Yes, you can call to the JavaScript like that to avoid code injection. It's a good implementation, and it looks like it also recursively reconstructs the JS object into an AHK object. That's good for some reasons, but also can be very slow. When I'm ready for the 1.0 release of cJson I suspect it may be faster than that snippet. And, as mentioned, simple JS implementations only parse--a serializer will take additional code and will be slow compared to the cJson implementation. Then there's the problems relating to nulls and booleans losing their type information.

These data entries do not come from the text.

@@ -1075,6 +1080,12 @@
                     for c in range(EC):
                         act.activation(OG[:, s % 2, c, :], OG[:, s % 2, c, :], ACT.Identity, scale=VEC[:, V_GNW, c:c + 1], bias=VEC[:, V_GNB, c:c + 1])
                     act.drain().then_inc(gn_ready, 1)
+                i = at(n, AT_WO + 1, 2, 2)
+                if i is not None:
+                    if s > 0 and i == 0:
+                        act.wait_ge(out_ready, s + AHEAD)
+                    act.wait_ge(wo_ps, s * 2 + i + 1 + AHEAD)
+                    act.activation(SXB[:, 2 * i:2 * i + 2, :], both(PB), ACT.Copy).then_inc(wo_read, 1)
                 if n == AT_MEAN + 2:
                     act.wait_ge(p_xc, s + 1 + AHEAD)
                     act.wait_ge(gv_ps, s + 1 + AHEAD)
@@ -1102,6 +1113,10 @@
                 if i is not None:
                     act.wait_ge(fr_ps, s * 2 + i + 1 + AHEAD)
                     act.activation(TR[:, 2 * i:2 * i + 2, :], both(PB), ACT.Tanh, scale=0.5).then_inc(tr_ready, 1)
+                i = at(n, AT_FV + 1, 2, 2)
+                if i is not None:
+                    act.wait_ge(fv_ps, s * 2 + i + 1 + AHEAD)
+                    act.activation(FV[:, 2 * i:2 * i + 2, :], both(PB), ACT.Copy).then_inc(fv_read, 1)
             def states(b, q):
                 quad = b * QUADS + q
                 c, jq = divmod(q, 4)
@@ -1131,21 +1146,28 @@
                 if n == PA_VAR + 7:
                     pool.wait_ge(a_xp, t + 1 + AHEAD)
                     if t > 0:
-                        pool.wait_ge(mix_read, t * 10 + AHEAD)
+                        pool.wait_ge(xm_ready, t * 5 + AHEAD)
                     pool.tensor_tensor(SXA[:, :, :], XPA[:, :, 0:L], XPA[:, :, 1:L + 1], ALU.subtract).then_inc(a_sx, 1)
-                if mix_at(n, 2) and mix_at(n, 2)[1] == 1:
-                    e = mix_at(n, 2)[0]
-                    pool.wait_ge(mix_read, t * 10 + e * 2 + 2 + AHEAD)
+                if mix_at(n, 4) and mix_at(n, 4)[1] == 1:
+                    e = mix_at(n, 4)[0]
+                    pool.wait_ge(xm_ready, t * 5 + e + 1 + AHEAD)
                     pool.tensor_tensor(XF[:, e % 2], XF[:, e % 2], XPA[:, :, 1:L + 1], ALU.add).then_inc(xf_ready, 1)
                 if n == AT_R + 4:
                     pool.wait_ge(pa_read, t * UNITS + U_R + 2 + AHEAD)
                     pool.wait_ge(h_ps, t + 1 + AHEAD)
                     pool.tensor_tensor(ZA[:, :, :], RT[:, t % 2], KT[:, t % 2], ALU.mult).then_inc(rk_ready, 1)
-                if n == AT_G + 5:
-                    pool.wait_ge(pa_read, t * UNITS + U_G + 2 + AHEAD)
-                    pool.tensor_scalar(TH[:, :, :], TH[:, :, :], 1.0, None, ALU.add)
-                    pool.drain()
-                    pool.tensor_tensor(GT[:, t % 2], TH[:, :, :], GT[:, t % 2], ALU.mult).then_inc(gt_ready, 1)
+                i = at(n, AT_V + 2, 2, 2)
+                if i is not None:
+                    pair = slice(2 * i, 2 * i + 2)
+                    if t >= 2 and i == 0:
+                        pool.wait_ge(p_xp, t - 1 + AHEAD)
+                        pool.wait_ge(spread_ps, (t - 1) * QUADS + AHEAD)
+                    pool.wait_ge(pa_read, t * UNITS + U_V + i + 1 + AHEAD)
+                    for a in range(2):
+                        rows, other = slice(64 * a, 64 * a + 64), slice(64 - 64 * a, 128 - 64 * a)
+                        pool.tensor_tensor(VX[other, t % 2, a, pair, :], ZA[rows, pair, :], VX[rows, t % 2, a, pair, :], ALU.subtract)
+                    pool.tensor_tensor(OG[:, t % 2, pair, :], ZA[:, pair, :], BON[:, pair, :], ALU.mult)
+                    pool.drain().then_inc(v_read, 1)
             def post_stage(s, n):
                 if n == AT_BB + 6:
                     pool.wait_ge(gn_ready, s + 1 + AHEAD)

Working independently, I've built a library that addresses some of those problems, available
here, but it's slower than cJson will be and still depends on Internet Explorer.
JSMN cannot be compiled for AHK using any of the existing MCode implementations. You're welcome to try. If you manage it I'll grovel for your secrets haha. I may be able to steal the compiled code from the AutoIt script there, but I'd caution against borrowing random machine code. Supposing I did (ignoring copyright violations), I'd also be unable to effectively modify it to add support for nonstandard extensions like inline comments (planned for cJson).
We're building an entirely new MCode stack for AHK, of which cJson is the first project utilizing it. This new MCode stack actually could compile JSMN for use by AHK, but only in 64-bit right now. JSMN doesn't generate native objects, limiting the usefulness of the library, and any code to convert its output to AHK objects will very likely have more overhead than cJson doing it natively (at the 1.0 release).
Eventually, we want to provide a custom COM object, implemented by embedded MCode, that will provide real key hashing, no "magic" key values that can break AHK like _NewEnum, and integration with cJson that will provide near-instant parsing and serializing. This is not planned for the 1.0 release, but when it comes it will make all other implementations look like snails in comparison while still addressing problems like type hinting and unwieldy foreign interfaces.
No 32-bit support, which may still eventually happen, is a small enough price to pay for most use cases especially now. Windows 11 will no longer support 32-bit processors (though will keep the 32 bit compatibility layer). Very few legacy AHK libraries have not been ported to 64 bit. I may be mistaken, but as I recall even 32-bit MS Office provides 64-bit COM objects. I think time spent trying to maintain 32-bit compatibility in new software may be just as well spent updating old code for 64-bit compatibility. If it's a deal breaker for you, you can always swap out the JSON module with something else.